IndexMany all documents in a single HTTP request, so for very large document collections it is not a recommended approach - consider using the BulkAllObservable helper instead.

var people = new []
{
    new Person
    {
        Id = 1,
        FirstName = "Martijn",
        LastName = "Laarman"
    },
    new Person
    {
        Id = 2,
        FirstName = "Stuart",
        LastName = "Cam"
    },
    new Person
    {
        Id = 3,
        FirstName = "Russ",
        LastName = "Cam"
    }
};

var indexManyResponse = client.IndexMany(people); 

if (indexManyResponse.Errors) 
{
    foreach (var itemWithError in indexManyResponse.ItemsWithErrors) 
    {
        Console.WriteLine($"Failed to index document {itemWithError.Id}: {itemWithError.Error}");
    }
}

// Alternatively, documents can be indexed asynchronously
var indexManyAsyncResponse = await client.IndexManyAsync(people); 

synchronous method that returns an IBulkResponse

the response can be inspected to see if any of the bulk operations resulted in an error

If there are errors, they can be enumerated and inspected

asynchronous method that returns a Task<IBulkResponse> that can be awaited

Multiple documents with Bulk

edit

If you require more control over indexing many documents, you can use the Bulk and BulkAsync methods and use the descriptors to customise the bulk calls.

As with the IndexMany methods, documents are sent using the bulk API in a single HTTP request. This does mean that consideration should be given to the overall size of the HTTP request. For indexing a large number of documents, it may be sensible to perform multiple separate Bulk calls, or use BulkAllObservable, which takes care of a lot of the complexity.

var bulkIndexResponse = client.Bulk(b => b
    .Index("people")
    .IndexMany(people)
); 

// Alternatively, documents can be indexed asynchronously similar to IndexManyAsync
var asyncBulkIndexResponse = await client.BulkAsync(b => b
    .Index("people")
    .IndexMany(people)
); 

synchronous method that returns an IBulkResponse, the same as IndexMany and can be inspected in the same way for errors

asynchronous method that returns a Task<IBulkResponse> that can be awaited

Control over how each bulk index operation is configured can be achieved by passing a descriptor to the IndexMany method on Bulk. Here’s an example of specifying a different index and pipeline for each document, based on properties of the document to be indexed

var bulkIndexResponse = client.Bulk(b => b
    .Index("people")
    .IndexMany(people, (descriptor, person) => descriptor
        .Index(person.Id % 2 == 0
            ? "even-index"
            : "odd-index") 
        .Pipeline(person.FirstName.StartsWith("M")
            ? "startswith_m_pipeline"
            : "does_not_start_with_m_pipeline") 
    )
);

configure an explicit index for a document, based on its Id

specify an ingest pipeline to use when indexing the document

Multiple documents with BulkAllObservable helper

edit

Using the BulkAllObservable helper allows you to focus on the overall objective of indexing, without having to concern yourself with retry, backoff or chunking mechanics. Multiple documents can be indexed using the BulkAll method and Wait() extension method.

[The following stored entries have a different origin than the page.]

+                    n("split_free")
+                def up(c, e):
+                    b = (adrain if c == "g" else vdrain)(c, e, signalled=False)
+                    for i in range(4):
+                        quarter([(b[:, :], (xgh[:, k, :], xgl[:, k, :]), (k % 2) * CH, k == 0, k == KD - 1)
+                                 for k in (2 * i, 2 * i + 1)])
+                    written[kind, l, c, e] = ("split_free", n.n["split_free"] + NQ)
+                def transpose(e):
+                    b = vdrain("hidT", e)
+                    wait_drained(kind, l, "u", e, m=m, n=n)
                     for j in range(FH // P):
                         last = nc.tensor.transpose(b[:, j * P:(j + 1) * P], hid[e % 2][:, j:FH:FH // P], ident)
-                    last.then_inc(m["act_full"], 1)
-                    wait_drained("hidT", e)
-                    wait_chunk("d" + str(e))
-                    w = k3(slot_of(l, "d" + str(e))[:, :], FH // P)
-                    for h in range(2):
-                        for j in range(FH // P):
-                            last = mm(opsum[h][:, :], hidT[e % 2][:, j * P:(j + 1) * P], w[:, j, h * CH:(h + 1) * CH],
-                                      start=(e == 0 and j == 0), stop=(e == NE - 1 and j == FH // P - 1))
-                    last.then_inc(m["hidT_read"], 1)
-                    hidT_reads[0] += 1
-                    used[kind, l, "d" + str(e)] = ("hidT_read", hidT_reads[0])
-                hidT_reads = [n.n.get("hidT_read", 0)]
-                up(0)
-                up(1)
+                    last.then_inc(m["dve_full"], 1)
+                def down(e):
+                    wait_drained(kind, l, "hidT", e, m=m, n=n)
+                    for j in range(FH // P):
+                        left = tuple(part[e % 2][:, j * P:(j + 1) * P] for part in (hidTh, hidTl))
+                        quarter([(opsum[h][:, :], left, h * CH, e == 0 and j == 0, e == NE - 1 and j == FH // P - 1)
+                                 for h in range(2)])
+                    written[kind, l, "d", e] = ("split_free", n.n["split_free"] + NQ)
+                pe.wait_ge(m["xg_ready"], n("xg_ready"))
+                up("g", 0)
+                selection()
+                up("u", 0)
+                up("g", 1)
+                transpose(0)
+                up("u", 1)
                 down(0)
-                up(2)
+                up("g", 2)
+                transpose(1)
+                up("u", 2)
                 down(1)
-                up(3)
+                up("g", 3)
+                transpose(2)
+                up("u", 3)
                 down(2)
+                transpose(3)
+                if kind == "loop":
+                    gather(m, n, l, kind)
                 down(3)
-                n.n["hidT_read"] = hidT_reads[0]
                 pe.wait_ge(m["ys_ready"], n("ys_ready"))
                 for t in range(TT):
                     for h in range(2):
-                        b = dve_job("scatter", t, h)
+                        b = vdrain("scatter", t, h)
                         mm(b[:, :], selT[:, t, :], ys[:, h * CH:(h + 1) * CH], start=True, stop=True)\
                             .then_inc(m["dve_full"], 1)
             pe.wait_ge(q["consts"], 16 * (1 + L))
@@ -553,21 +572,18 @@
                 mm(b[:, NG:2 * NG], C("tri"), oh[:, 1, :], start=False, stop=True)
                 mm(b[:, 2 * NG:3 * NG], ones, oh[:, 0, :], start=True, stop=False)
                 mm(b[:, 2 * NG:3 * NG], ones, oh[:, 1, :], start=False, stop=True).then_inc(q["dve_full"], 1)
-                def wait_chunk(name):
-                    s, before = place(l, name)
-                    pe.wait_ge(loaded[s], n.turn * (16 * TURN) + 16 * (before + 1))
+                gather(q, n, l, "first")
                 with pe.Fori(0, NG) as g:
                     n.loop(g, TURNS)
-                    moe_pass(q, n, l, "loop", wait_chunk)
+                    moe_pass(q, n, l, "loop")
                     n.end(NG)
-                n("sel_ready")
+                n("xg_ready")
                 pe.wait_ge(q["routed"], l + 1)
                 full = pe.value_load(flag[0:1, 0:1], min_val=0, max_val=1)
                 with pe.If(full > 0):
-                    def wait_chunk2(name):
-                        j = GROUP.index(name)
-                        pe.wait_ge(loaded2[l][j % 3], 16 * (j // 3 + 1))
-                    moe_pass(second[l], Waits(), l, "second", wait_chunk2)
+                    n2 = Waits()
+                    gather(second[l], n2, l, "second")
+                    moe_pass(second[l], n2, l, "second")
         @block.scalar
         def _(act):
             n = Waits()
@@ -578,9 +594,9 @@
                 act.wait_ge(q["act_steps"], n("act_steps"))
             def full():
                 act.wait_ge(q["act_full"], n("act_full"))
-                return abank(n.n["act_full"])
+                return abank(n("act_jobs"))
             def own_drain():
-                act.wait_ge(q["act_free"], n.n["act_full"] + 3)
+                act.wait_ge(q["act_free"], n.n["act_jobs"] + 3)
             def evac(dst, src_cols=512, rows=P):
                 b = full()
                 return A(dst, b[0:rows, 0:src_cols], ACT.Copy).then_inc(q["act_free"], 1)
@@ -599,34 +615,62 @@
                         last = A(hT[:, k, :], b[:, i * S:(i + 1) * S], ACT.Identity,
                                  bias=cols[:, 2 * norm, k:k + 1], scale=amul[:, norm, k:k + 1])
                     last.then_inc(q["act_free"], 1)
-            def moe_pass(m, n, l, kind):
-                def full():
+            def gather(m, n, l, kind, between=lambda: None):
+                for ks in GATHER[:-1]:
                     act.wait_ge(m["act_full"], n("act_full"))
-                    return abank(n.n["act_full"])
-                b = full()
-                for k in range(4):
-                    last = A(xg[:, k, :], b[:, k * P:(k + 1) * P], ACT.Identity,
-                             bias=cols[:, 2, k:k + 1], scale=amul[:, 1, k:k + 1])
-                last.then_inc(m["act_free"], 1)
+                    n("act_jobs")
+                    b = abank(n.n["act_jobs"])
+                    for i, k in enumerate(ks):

This helper exposes functionality to automatically retry / backoff in the event of an indexing failure, and to control the number of documents indexed in a single HTTP request. In the example below each request will contain 1000 documents, chunked from the original input. In the event of a large number of documents this could result in many HTTP requests, each containing 1000 documents (the last request may contain less, depending on the total number).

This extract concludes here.